TASK BRIEF
Report each line below that carries the word "check".

Dataset entries
<<<<

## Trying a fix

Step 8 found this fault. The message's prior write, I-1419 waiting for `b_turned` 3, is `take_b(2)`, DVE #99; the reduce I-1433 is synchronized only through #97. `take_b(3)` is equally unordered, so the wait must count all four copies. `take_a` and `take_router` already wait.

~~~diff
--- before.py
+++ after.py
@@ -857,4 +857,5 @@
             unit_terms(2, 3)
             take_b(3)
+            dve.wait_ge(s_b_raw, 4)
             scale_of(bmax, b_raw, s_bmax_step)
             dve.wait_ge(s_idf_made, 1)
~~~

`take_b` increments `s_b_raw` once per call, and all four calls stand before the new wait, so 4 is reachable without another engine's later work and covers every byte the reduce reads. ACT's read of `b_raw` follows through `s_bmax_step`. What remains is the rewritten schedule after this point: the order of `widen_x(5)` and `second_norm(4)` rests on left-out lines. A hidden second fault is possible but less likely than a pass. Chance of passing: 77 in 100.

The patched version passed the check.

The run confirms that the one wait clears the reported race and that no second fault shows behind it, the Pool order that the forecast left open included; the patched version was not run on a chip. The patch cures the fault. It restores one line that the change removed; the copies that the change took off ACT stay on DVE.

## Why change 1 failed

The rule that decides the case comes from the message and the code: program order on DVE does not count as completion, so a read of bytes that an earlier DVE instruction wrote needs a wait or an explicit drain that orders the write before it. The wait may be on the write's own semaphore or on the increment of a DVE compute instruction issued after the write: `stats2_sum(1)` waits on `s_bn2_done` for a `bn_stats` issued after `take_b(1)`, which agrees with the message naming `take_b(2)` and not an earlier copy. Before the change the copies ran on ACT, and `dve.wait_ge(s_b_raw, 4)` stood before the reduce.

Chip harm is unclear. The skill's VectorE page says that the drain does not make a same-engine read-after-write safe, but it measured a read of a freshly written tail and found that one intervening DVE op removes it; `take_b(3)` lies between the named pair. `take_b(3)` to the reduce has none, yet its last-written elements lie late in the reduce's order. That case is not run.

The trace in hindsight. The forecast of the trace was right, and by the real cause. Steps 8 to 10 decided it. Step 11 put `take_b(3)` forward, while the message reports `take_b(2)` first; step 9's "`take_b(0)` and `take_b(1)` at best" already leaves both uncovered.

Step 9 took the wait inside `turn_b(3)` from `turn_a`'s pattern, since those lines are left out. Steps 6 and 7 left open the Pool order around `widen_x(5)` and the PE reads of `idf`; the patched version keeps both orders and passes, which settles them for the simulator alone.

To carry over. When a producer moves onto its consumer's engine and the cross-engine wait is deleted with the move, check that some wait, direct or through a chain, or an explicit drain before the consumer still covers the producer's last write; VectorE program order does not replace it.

>>>>

RESULT OF THIS EXERCISE
The patched version passed the check.
To carry over. When a producer moves onto its consumer's engine and the cross-engine wait is deleted with the move, check that some wait, direct or through a chain, or an explicit drain before the consumer still covers the producer's last write; VectorE program order does not replace it.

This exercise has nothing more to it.